The debtor's bankruptcy filings lack these hallmarks. As explained above, the debtor has not filed a chapter 13 plan that shows any intent of pursuing the debt-adjustment ends that chapter 13 contemplates. His entire chapter 13 case—including his plan and his adversary proceeding objecting to Planet Home Lending's claim against him—constitutes an effort to continue his dispute over the enforceability of Planet Home Lending's secured claim. The debtor has eschewed proposing a plan that uses the statutorily available means of addressing the mortgage debt: curing the prepetition arrearage through the plan by proposing sufficient plan payments (of legal tender) to the trustee to pay the arrearage claim while maintaining regular mortgage payments during the plan's commitment period. See 11 U.S.C. §1322(b)(5).

Although the debtor sued numerous individuals in addition to Planet Home Lending, all of the claims stem from the debtor's challenge to the validity or enforceability of the note held by Planet Home Lending, the mortgage that secures it, or the state-court foreclosure action that enforced Planet Home Lending's rights under the note and mortgage.

The Bankruptcy Code's reorganization chapters, including chapter 13, do not afford debtors a means simply to delay resolution of two-party disputes over individual debts. See, e.g., Stevenson v. TND Homes I, LP (In re Stevenson), 583 B.R. 573, 581-82 (B.A.P. 1st Cir. 2018) (affirming dismissal where debtor filed six chapter 13 plans and could not confirm any of them and the "record suggest[ed] that [the] chapter 13 filing was motivated by or targeted at a single creditor—TND—and that [debtor's] filing was part of a pattern of conduct aimed at thwarting TND's eviction efforts."); Zareas v. Bared Espinosa (In re Bared Espinosa), Bankruptcy No. 04-09172(ESL), Adversary No. 04-0298, 2006 WL 3898379, at *3-4 (Bankr. D. P.R. Jan. 27, 2006) (dismissing chapter 11 case for unreasonable delay that was prejudicial to creditors where the case had been pending for almost 17 months, the debtor had not proposed a chapter 11 plan, had no income, and the filing was tantamount to a two-party dispute). One district court aptly described a case like the one at issue here as an "abuse" of the Bankruptcy Code:

When a "bankruptcy case is essentially a two-party civil lawsuit involving state law that was brought before a federal Bankruptcy Court, under the guise of being a reorganization," it is an abuse of the Bankruptcy Code. In re Van Owen Car Wash. Inc., 82 B.R. 671, 673 (Bankr. C[.]D. Cal. 1988). Indeed, even if a bankruptcy court could somehow hear such a case, "[t]here is little reason to expect [a controversy between two individuals involving state law] to be better litigated in Federal Bankruptcy Court." In re Harvey Probber, Inc., 44 B.R. 647, 650 (Bankr. D. Mass. 1984). Moreover, "[i]f these sorts of suits are deemed proper subjects for bankruptcy, then those courts (to their own dismay) would be well on their way to becoming courts of general jurisdiction." In re Premier Auto. Servs., Inc., 492 F.3d 274, 285 (4th Cir. 2007).
Freidzon v. Gorman, 1:16-CV-627(LMB/JFA), 2016 WL 9211754, at *3 (E.D. Va. July 29, 2016), aff'd sub nom. Freidzon v. Gorman (In re Freidzon), 687 Fed. Appx. 242 (4th Cir. 2017) (unpublished).

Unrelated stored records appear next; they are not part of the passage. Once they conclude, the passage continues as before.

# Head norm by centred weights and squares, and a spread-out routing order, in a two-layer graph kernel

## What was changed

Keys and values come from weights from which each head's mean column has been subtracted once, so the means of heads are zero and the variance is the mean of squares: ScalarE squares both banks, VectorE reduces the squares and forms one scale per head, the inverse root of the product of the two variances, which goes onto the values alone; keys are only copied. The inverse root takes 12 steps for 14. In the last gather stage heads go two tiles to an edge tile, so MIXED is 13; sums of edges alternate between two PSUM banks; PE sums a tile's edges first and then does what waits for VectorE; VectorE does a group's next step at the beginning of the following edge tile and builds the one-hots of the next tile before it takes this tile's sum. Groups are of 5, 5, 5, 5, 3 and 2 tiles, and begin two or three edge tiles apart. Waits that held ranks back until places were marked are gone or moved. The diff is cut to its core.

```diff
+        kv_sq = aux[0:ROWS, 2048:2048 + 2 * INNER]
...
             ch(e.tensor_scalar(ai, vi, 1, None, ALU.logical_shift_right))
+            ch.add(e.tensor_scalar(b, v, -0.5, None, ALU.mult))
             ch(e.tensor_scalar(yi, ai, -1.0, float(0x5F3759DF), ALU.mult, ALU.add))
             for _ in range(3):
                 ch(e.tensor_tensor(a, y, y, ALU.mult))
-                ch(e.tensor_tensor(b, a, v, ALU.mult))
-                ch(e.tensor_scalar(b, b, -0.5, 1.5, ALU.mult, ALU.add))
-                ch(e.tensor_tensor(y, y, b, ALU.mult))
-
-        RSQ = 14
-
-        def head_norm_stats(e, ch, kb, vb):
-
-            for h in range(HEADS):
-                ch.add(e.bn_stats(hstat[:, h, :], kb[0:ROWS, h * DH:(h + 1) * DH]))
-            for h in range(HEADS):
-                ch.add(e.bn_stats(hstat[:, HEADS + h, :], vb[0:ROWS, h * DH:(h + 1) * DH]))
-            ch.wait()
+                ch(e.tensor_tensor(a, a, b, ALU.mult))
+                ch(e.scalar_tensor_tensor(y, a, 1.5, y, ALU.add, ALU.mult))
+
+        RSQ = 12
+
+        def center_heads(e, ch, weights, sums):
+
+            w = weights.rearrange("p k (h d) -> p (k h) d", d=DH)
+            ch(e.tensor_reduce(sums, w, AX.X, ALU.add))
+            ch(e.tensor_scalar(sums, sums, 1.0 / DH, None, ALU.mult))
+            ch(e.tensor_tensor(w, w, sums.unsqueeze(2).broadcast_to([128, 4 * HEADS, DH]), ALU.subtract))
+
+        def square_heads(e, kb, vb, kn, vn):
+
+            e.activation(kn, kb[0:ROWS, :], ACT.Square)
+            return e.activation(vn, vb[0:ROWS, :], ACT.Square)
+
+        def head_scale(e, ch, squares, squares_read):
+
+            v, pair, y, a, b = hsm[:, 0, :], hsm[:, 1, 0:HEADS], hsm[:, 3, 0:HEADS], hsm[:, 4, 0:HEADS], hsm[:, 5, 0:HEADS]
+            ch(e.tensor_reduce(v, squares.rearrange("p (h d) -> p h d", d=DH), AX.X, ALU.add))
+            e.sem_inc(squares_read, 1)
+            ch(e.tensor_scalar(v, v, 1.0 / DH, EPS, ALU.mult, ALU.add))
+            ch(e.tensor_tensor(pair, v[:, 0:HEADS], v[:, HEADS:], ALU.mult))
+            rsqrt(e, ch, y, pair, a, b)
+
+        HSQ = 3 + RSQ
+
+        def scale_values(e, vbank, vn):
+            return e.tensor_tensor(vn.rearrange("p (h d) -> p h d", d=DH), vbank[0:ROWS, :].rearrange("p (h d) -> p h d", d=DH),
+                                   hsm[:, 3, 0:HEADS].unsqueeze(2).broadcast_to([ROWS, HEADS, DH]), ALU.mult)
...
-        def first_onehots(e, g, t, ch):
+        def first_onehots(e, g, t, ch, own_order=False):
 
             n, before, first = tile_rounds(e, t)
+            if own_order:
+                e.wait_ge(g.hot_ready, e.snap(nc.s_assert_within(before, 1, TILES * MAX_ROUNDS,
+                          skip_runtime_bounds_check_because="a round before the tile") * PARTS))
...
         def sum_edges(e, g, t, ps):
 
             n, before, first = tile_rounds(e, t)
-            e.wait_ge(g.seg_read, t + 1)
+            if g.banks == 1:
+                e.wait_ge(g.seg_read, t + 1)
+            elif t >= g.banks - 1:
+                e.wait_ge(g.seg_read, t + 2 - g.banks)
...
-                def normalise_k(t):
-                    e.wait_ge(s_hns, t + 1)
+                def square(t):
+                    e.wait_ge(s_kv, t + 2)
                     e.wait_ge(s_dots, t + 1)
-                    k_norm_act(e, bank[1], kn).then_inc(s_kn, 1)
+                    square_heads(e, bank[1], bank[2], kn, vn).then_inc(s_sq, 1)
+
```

Again, the debtor's plan does not require him to pay any money to the trustee for disbursement to creditors. The totality of the circumstances makes clear that the debtor is not attempting to "deal[ ] fairly with his creditors." In re Schaitz, 913 F.2d at 453. The debtor has not shown good faith either in filing or prosecuting this case. This too is sufficient cause to dismiss the case under §1307(c). See In re Lisse, 921 F.3d at 639 ("A bankruptcy court may dismiss a Chapter 13 petition for cause if it finds the petition was filed in bad faith.").

B

Section 305(a) of the Bankruptcy Code provides that the court "may dismiss a case under this title [11] . . . , at any time if—(1) the interests of creditors and the debtor would be better served by such dismissal". 11 U.S.C. §305(a). See also In re CF Beef & Grain, LLC, 590 B.R. 849, 860 (Bankr. E.D. Wis. 2018). Section 305(c) makes the court's decision to dismiss a case under §305(a) unreviewable. 11 U.S.C. §305(c) ("An order under subsection (a) of this section dismissing a case or suspending all proceedings in a case, or a decision not so to dismiss or suspend, is not reviewable by appeal or otherwise by the court of appeals under section 158(d), 1291, or 1292 of title 28 or by the Supreme Court of the United States under section 1254 of title 28.").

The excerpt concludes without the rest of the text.